CivicTechTO / ttc_subway_times

A scraper to grab and publish TTC subway arrival times.
GNU General Public License v3.0
40 stars 30 forks source link

Thots on processing NTAS data #1

Open samkodes opened 7 years ago

samkodes commented 7 years ago

Hi Raphael – I have a few brief thoughts on beginning to process the NTAS data that I thought I’d share in case they’re helpful. I’d be happy to start playing with implementing this processing once some data is collected (even a day’s worth).

There are two general approaches that I think could be fruitfully combined. The first approach tries to reconstruct the system’s prediction model by extracting predicted travel times between stations and looking for typical and exceptional patterns (if the system is really dumb, there will be no exceptional patterns and all we’ll get is constant travel times between stations; if the system is smart, we’ll get more information – see below). The second approach tracks variation in predicted times for each train as it moves through the system.

Both approaches assume a database that stores a single train prediction per record, with some pre-processing done to create a field called PAT (predicted arrival time) – just createDate + timeInt. So a record would have stationId, trainId, PAT, createDate, etc. I’m assuming a trainId refers to a “run” of the train, as Sammi deGuzman’s blog suggests. If the same trainId appears on multiple runs, some time-based filtering will have to happen below to make sure we’re picking up only a single run of a train.

1) Reconstructing the system’s prediction model by extracting predicted travel times between stations.

Suppose we have two records with the same trainId and different stationId’s. Then subtracting PATs gives us a travel time estimate (TTE) between those stations (technically, it also includes load/unload times).

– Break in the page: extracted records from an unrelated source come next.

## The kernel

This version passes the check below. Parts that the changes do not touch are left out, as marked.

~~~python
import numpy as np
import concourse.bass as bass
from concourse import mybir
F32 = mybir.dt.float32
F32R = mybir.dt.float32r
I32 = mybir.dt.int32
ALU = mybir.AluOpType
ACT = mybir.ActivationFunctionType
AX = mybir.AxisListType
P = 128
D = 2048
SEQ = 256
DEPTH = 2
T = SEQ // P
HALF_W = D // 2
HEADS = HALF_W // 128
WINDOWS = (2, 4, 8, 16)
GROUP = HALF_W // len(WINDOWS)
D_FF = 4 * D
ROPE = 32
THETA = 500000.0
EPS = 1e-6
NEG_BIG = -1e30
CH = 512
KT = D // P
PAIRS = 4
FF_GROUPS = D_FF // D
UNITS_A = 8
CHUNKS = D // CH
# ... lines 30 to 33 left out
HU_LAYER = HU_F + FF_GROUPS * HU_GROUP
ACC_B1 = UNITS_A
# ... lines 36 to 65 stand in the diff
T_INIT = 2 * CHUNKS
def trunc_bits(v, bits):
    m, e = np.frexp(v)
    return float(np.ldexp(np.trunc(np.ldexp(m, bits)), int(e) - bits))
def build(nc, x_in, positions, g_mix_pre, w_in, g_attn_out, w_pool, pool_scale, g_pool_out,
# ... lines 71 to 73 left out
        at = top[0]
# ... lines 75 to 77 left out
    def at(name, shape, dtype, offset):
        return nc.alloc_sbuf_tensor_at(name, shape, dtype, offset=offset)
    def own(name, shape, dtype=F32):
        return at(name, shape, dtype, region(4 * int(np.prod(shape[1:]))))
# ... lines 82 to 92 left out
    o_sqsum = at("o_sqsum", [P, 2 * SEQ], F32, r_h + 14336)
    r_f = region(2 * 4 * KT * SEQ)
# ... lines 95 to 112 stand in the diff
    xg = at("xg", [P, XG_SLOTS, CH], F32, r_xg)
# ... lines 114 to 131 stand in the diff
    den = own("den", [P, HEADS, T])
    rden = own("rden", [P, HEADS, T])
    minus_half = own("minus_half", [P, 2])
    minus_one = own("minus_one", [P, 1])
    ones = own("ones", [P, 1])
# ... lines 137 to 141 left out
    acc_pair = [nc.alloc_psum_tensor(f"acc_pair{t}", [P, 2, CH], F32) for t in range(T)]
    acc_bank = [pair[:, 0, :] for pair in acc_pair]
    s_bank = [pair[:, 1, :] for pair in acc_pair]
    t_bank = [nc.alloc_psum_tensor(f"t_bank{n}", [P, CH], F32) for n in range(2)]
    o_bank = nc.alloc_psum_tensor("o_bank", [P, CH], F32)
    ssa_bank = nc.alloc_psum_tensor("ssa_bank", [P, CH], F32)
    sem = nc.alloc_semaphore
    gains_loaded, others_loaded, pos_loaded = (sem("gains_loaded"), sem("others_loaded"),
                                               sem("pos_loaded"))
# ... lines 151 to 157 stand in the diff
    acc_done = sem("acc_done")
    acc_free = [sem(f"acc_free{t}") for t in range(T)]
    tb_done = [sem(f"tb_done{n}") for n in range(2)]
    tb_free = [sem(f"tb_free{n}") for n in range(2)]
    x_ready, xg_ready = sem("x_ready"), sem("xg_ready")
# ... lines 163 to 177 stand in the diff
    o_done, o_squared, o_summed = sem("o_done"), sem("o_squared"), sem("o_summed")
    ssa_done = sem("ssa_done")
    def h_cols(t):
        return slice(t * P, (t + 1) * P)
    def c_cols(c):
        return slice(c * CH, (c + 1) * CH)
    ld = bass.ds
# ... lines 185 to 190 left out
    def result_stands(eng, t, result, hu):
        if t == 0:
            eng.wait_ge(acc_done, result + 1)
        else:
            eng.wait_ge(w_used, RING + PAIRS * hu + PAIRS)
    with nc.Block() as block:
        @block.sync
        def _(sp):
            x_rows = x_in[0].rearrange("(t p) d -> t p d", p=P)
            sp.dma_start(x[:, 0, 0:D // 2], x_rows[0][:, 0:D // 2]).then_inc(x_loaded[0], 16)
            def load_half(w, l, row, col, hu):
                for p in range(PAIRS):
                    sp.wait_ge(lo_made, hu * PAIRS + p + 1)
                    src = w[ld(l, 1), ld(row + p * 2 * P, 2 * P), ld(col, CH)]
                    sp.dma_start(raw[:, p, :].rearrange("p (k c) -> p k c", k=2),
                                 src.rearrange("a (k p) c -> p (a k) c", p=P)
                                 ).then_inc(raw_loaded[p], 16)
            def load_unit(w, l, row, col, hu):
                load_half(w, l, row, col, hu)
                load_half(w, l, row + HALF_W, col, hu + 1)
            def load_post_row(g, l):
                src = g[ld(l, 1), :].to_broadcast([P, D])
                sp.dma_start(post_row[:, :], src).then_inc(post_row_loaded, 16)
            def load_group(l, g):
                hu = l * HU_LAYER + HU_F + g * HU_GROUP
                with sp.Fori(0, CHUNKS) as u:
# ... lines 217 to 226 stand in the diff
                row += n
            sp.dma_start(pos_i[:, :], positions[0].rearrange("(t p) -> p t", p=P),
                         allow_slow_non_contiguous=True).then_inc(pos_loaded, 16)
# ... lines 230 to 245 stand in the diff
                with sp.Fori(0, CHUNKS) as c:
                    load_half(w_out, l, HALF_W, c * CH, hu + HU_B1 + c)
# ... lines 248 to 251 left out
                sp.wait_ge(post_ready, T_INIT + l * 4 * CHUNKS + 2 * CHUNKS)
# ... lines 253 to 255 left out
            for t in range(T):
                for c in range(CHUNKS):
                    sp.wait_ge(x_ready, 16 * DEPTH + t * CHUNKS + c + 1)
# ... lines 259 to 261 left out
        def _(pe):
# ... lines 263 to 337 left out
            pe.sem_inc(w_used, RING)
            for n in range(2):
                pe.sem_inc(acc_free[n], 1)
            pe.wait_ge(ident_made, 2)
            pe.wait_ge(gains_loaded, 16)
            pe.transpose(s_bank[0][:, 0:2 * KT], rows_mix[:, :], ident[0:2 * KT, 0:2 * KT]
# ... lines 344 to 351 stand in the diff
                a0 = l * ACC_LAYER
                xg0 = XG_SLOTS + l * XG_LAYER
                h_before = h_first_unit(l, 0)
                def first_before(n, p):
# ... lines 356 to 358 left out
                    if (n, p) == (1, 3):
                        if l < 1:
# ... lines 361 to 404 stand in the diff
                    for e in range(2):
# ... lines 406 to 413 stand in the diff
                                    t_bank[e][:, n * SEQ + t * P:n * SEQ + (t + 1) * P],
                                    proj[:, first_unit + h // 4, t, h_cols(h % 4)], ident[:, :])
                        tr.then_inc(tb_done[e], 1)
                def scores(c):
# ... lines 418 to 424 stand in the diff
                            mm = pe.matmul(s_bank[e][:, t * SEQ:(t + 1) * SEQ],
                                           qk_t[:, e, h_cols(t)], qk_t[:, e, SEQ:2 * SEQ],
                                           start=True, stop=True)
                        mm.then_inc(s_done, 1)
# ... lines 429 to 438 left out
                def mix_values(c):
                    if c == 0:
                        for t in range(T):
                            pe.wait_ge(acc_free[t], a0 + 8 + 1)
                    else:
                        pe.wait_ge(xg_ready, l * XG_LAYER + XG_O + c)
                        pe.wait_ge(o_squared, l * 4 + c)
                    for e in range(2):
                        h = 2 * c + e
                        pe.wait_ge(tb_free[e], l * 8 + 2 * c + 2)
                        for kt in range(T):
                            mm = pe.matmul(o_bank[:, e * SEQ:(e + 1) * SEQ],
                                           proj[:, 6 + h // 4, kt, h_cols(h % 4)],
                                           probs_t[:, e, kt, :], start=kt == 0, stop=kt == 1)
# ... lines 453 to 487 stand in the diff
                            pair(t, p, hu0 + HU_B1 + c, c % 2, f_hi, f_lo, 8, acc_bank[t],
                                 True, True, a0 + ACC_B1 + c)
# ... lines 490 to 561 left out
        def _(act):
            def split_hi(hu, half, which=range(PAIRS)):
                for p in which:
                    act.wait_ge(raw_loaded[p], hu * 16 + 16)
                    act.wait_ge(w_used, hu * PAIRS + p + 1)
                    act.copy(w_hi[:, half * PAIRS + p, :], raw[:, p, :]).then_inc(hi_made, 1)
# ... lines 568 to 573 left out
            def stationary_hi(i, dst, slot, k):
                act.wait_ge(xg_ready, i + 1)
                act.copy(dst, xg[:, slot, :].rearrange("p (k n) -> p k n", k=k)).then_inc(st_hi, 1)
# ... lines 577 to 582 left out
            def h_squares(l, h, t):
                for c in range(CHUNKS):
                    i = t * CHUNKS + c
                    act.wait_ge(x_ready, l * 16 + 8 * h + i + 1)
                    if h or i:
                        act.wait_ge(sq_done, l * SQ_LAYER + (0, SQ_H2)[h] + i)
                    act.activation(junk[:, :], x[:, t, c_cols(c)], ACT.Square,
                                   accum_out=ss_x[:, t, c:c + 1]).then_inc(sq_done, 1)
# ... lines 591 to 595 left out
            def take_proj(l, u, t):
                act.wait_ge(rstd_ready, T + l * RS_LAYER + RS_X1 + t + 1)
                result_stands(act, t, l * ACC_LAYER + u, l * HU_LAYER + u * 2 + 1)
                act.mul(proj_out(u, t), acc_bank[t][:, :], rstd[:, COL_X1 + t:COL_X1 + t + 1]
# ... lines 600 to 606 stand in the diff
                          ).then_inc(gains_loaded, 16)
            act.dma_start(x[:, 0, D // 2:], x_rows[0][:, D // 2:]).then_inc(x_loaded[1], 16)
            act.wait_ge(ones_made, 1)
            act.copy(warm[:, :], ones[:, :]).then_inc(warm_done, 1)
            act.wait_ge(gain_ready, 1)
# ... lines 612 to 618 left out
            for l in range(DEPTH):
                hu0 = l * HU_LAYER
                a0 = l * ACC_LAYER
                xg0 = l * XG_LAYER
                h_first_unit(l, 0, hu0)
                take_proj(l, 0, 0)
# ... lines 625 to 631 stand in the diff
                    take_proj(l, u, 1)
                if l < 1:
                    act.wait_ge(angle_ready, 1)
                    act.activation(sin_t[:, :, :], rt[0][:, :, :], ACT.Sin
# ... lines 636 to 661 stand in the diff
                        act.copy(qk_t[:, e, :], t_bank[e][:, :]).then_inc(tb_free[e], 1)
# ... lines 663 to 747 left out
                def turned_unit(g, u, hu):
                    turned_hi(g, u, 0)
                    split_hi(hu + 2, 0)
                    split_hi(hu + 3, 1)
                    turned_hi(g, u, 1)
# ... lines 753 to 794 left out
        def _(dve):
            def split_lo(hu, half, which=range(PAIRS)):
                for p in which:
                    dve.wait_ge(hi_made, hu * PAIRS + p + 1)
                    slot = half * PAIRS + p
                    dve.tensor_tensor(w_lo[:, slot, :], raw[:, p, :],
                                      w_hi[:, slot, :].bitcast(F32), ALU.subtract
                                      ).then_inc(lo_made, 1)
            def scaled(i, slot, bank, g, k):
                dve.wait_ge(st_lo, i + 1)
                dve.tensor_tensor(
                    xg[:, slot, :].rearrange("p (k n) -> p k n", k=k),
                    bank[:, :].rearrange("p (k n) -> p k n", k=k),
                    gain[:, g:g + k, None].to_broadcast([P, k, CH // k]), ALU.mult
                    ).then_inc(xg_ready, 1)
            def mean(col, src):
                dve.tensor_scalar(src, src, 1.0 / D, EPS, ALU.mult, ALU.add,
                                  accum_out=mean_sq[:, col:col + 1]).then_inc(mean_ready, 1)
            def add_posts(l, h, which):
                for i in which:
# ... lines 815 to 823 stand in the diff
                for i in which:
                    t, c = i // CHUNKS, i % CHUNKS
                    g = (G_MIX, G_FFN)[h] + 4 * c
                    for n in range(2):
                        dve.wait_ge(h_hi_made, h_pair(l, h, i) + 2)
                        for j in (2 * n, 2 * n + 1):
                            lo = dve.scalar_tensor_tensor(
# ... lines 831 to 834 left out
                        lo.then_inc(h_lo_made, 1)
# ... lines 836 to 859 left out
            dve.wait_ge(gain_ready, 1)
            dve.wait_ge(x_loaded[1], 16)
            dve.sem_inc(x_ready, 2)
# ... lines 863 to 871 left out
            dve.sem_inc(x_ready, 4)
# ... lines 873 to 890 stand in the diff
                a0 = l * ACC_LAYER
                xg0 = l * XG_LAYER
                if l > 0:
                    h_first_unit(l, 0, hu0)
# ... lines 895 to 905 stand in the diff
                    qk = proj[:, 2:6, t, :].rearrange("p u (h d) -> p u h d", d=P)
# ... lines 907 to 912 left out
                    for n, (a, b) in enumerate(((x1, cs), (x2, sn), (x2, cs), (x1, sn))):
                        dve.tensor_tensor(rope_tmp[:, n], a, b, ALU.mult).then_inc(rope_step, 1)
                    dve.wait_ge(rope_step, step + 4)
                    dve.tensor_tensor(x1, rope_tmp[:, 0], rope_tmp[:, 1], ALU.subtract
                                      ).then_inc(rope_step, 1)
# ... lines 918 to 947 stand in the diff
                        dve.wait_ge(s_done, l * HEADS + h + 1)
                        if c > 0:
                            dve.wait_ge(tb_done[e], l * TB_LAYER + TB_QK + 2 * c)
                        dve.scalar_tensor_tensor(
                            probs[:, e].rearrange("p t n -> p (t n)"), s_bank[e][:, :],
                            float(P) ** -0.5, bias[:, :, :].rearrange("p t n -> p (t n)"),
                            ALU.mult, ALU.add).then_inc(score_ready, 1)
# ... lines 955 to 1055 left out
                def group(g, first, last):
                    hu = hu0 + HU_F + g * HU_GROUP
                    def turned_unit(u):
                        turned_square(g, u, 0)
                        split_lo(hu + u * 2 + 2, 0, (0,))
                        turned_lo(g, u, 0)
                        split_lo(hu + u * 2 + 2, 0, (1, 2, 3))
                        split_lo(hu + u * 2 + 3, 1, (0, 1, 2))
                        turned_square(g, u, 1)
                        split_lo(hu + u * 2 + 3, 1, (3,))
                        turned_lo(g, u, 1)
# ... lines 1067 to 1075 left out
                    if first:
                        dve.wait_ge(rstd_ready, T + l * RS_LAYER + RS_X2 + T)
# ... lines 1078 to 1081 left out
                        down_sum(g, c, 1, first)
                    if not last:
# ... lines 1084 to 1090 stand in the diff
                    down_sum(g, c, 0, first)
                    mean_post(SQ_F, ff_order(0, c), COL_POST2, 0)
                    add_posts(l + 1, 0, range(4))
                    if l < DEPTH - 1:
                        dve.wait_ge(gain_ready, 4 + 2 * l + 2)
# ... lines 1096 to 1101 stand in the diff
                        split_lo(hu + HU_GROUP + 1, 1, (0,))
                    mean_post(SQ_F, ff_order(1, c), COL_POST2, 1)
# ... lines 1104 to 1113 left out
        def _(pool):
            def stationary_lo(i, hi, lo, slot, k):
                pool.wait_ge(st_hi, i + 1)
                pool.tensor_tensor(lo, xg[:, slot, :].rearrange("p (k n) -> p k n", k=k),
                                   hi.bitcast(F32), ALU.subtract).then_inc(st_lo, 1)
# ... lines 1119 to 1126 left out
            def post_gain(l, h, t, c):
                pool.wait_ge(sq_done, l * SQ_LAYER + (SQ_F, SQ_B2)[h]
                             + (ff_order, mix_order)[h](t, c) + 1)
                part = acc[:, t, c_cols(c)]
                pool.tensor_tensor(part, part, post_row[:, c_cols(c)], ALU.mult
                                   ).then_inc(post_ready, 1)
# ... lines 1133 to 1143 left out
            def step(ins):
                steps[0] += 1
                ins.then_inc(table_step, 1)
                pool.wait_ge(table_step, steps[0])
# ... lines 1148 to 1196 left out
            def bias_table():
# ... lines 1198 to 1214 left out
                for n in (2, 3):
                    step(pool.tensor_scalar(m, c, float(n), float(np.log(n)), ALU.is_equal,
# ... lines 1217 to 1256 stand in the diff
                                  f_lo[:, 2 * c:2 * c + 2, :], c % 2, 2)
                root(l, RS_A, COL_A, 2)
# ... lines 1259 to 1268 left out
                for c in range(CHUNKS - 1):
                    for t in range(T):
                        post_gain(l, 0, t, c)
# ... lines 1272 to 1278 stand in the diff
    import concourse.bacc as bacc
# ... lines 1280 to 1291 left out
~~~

If the system is stupid, TTEs between any pair of stations will be constant. This means that there’s a very high degree of redundancy in the NTAS data and there’s no reason to save observations of the same train from multiple stations for future analysis (or alternatively, observations of the same train from multiple stations at different times can be combined very easily).

If the system is smart, TTEs could vary for a number of reasons:

Simply making a histogram of TTEs for any pair of stations should tell us whether the system is smart or not and what kinds of variations it might be picking up. If the system is smart, looking at unusual TTEs and seeing how they move around between stations might give us insight into how local delays propagate through the prediction model.

If building a table of TTEs, it’s probably a good idea to record the data the TTEs came from – i.e. the two original records that generate each TTE. The table should also contain a creationDate, though it’s not clear what that date should be if the records used to create the TTE have different times (they certainly will, since we’re doing low-frequency sampling). So record both creationDates?

Some filtering will be required when creating TTEs to use only records sampled close together in time (say, choose the closest times possible, and enforce some maximum time difference); this avoids junk estimates produced if traffic conditions change between the sampling of the two original records.

2) Tracking train predictions

Suppose we have multiple records with the same trainId and stationId. Order them by creationDate and subtract the first PAT from all the others (alternatively, could calculate running differences); augment each record by putting this difference in a field called “localDelay”. This seems good enough to start identifying problems. Comparing local delays across stations will also help describe how they propagate through the prediction model.